By focusing on the unsafe condition before the plaintiff is injured, the Lugo Court rejected any consideration of ‘‘special aspects of the plaintiff.’’9
In other words, if you are blind or have other physical limitations, you leave your house at your own risk. If a store, restaurant, or office building fails to promptly remove a dangerous condition, it is your fault if you get hurt when you encounter it.

This situation is not only unfair, but also undermines current statute, the Michigan Persons With Disabilities Civil Rights Act,10 which provides the disabled with the right to freely and fully participate in our society.

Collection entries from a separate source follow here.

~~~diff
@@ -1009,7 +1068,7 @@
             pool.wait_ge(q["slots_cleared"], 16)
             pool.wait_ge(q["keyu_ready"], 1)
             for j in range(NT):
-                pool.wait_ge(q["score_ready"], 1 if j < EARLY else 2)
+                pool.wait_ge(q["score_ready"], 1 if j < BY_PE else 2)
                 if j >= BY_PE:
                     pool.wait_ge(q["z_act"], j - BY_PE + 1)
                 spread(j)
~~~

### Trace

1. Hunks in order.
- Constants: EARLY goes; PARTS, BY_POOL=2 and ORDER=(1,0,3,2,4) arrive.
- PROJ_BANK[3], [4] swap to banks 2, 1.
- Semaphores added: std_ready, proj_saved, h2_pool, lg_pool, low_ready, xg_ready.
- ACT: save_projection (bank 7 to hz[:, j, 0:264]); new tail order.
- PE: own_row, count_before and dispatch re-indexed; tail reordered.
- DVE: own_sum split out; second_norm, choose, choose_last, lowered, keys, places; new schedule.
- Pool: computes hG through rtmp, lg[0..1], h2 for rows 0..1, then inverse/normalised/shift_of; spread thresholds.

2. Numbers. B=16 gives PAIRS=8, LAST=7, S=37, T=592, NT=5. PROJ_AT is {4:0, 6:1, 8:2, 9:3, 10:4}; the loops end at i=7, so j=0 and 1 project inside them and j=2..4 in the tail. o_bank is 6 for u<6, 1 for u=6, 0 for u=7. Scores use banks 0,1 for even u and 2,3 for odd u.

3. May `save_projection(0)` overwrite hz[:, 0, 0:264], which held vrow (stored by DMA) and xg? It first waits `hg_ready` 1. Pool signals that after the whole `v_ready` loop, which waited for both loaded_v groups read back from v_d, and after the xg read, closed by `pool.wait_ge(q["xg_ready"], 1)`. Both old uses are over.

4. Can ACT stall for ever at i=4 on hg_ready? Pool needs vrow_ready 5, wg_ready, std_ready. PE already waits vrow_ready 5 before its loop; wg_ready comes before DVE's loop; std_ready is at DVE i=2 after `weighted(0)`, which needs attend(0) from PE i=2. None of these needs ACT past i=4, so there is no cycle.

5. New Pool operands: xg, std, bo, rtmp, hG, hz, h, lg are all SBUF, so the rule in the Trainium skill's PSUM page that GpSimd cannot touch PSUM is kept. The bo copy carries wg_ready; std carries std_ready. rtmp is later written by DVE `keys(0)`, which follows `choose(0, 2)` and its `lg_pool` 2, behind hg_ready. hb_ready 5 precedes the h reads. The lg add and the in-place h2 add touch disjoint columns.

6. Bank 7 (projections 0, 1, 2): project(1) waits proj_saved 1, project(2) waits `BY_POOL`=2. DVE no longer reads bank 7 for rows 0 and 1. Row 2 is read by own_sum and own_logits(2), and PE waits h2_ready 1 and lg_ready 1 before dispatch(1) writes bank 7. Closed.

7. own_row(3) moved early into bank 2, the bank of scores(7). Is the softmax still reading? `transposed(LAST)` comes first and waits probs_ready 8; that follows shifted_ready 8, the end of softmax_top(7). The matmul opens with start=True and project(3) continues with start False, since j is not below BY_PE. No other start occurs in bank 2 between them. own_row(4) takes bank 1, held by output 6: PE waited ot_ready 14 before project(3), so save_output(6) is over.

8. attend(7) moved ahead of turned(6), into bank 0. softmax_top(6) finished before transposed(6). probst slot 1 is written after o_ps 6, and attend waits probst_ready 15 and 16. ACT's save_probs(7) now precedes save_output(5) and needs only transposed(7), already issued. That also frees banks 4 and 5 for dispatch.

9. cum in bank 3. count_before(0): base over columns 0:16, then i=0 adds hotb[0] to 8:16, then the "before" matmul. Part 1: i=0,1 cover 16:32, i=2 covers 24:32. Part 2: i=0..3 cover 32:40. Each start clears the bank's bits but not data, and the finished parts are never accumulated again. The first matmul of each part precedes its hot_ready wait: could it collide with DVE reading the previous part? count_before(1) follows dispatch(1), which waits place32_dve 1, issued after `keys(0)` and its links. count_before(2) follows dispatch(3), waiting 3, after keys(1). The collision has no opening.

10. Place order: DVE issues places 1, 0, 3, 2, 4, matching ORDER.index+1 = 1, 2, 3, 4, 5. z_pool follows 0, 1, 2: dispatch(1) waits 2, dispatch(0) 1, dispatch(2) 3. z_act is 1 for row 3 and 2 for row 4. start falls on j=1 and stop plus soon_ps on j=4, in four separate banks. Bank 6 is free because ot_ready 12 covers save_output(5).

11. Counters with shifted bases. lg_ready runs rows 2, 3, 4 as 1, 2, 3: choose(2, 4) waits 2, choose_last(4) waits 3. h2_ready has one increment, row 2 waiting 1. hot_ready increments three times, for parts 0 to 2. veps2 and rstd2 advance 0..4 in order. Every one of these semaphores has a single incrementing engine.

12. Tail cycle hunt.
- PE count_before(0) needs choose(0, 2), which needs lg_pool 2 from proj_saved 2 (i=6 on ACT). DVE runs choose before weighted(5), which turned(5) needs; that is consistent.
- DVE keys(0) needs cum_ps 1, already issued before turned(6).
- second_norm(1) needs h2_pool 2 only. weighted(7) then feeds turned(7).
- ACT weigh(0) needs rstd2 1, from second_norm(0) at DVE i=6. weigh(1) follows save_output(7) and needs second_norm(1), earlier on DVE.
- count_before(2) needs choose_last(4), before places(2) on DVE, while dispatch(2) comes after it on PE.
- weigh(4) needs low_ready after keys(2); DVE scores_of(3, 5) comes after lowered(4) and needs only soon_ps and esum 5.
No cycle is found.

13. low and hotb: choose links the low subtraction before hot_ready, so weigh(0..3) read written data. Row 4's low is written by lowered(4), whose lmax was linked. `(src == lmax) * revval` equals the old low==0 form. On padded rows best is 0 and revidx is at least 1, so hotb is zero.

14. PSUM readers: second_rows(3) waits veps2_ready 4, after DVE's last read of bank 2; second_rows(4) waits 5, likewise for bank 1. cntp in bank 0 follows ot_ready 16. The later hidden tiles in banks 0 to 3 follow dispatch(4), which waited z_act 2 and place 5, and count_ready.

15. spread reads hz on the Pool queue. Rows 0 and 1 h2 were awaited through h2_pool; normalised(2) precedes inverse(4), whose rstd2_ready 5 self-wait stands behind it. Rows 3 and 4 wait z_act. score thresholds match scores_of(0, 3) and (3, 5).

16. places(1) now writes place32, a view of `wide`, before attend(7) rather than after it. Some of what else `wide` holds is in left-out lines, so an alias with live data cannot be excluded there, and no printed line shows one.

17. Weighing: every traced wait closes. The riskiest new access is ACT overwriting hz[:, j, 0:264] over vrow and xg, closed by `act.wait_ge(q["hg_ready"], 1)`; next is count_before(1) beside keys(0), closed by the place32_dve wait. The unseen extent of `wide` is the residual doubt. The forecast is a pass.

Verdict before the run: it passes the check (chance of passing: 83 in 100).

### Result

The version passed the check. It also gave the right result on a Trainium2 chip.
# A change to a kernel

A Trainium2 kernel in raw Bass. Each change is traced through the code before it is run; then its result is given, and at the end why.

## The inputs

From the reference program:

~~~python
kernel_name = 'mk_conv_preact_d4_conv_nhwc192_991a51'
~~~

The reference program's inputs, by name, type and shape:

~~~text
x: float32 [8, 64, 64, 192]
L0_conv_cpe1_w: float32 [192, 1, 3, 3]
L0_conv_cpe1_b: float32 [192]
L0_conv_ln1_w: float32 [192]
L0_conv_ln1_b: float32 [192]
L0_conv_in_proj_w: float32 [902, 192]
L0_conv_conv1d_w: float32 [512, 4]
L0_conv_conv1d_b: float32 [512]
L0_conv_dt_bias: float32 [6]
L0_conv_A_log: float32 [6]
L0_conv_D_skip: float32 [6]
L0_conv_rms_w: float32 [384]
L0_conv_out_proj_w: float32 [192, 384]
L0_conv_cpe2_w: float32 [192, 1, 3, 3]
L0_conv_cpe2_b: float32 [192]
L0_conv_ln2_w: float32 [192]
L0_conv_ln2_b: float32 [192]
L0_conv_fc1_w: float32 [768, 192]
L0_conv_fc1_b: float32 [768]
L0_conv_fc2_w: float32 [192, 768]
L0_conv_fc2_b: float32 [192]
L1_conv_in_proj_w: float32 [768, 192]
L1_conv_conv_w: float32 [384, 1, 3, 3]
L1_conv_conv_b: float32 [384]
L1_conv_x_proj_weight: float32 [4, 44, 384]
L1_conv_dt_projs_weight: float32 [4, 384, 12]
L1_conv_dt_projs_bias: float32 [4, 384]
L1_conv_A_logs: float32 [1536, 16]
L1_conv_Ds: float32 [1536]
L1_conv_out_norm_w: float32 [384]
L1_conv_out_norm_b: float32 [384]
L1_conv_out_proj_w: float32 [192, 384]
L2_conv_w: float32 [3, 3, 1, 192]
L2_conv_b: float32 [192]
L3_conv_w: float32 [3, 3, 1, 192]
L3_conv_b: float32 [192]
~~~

Among other things, this statute requires a building owner to mark its elevator buttons with Braille, so that I can locate the right floor. At the same time, Lugo protects the building owner, if its elevator car stalls on another floor and I step through an open door into an empty elevator shaft.

Troubling questions also arise about other common hazards. Does a motorist still have a duty to yield to a blind person who inadvertently strays outside a crosswalk? Does a construction company have an obligation to put barricades around its work site? Will irresponsible persons see Lugo as an opportunity to ignore hazards they create or control? Will this ultimately increase the danger for the disabled, as well as other citizens, as they go about their daily activities in the real world?

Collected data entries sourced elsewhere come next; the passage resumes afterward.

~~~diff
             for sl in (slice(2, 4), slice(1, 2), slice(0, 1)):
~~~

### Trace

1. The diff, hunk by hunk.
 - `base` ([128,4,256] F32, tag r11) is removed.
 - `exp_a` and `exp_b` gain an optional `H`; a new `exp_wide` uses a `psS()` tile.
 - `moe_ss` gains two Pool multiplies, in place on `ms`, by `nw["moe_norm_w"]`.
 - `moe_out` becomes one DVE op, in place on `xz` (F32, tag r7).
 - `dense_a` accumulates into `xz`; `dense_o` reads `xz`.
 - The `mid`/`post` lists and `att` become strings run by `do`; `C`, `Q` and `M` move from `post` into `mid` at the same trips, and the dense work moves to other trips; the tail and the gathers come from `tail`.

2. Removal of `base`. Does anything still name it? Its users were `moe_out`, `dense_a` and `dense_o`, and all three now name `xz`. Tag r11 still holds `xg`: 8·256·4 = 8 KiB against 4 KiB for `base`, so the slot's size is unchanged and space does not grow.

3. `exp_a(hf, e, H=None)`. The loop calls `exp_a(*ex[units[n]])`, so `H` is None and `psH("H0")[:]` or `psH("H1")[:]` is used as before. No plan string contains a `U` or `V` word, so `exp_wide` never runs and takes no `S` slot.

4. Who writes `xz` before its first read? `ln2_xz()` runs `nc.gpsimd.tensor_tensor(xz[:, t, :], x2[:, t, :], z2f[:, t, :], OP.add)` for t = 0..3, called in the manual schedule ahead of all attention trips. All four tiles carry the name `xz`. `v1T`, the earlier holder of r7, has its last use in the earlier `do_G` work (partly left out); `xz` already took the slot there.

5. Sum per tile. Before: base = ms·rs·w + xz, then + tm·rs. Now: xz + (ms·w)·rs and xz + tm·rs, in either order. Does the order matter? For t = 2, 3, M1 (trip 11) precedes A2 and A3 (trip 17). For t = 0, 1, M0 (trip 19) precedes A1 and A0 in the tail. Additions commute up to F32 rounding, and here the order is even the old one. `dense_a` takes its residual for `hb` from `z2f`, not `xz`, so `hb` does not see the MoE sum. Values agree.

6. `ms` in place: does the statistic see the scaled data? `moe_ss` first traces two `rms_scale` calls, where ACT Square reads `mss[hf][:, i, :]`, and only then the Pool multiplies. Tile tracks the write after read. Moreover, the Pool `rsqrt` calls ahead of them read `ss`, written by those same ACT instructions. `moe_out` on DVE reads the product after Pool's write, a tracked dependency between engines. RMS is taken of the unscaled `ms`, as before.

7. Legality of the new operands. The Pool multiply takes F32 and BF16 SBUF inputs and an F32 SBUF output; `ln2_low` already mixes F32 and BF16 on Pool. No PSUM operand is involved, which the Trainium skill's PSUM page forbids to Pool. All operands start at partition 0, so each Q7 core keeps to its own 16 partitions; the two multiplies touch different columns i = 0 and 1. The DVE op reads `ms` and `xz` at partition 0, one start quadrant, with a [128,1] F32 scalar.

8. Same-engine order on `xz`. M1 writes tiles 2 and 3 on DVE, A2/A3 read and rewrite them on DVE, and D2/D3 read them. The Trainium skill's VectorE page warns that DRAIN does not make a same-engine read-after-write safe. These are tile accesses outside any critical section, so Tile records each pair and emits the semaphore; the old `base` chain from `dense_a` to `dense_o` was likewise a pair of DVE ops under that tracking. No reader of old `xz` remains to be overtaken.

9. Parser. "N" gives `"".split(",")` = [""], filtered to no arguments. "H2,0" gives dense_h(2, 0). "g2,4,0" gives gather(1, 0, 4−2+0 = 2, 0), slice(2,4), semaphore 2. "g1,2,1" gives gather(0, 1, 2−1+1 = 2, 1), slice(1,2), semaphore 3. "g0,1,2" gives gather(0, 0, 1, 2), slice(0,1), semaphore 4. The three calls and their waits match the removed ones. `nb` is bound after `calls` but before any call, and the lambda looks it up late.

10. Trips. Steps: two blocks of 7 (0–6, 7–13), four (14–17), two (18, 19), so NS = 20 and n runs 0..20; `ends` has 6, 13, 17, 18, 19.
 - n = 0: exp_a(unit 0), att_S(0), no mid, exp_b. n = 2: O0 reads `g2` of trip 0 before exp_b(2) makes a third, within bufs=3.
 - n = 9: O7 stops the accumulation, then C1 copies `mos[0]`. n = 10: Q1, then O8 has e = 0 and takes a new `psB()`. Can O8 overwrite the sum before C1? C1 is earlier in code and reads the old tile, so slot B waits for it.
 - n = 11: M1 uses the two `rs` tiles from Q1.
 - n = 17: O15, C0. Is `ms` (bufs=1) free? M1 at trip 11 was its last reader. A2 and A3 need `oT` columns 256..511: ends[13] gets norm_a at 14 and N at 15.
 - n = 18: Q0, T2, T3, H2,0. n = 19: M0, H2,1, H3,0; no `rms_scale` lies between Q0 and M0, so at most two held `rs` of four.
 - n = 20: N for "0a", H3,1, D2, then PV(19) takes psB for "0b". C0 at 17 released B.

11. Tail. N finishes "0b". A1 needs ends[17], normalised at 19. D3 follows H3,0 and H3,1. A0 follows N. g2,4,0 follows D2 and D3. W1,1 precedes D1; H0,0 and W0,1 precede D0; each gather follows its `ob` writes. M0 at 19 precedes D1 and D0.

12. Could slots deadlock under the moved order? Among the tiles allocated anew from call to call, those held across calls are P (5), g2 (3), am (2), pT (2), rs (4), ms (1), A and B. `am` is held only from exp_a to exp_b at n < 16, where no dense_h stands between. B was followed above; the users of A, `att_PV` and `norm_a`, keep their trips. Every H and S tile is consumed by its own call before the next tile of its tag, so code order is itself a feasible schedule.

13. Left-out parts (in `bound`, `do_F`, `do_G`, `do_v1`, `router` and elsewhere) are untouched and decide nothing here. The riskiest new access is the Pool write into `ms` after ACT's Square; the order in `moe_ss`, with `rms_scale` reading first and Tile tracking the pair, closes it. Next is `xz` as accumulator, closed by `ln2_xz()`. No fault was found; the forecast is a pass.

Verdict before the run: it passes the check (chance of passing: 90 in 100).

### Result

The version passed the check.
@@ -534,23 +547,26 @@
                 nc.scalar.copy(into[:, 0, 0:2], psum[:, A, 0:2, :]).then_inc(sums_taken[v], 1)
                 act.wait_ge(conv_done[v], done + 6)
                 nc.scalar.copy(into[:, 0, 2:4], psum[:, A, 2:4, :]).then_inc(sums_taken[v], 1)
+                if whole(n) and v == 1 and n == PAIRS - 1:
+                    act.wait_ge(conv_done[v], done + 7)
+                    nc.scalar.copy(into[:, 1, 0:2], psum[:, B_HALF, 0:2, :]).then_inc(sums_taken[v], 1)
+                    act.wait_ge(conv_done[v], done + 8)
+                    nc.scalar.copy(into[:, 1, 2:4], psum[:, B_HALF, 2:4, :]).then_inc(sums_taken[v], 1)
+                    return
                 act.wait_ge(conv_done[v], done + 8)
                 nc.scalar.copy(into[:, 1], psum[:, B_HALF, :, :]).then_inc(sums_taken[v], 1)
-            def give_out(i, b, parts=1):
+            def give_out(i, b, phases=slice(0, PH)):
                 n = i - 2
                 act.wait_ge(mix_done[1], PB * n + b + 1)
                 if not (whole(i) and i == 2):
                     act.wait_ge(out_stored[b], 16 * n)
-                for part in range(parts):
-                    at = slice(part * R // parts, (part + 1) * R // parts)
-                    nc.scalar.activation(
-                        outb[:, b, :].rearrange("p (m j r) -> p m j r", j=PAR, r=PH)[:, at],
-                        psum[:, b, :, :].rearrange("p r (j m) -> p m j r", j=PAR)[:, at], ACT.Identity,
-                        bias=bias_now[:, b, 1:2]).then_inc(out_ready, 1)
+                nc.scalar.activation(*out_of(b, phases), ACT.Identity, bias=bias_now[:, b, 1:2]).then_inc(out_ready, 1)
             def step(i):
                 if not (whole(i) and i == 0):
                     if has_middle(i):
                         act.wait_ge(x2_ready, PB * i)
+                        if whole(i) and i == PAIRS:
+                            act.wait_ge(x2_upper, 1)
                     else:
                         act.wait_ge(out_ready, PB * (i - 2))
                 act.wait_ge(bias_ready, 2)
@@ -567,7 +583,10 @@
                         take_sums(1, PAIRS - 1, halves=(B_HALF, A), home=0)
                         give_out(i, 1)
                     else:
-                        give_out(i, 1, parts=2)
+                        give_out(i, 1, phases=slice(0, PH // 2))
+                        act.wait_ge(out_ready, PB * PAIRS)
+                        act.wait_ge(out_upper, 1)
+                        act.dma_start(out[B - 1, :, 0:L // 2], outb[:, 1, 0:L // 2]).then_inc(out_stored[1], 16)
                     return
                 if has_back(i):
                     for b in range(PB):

Surely, the Michigan Supreme Court did not intend its decision to be applied to the blind in such a Draconian manner, in contradiction of long-standing legal principles and existing law. There is an urgent need to revisit this ruling, to ensure fair consideration of the individual capability of an injured victim.

Footnotes

1. Leviticus 19:14.

2. Prosser, Torts (4th ed), § 32.

3. Harris v Uebelhoer, 75 NY 169 (1878).

4. 464 Mich 512; 629 NW2d 384 (2001).

5. Id. at 523–24 (emphasis added).

6. 2002 US Dist LEXIS 19080 (WD Mich).

7. Id. at *12.

8. 2003 Mich App LEXIS 107.

9. Id. at 5, 7.

10. MCL 37.1101 et seq.




Richard H. Bernstein works as an attorney at the Law Offices of Samuel I. Bernstein and serves as a member of the Wayne State University Board of Governors.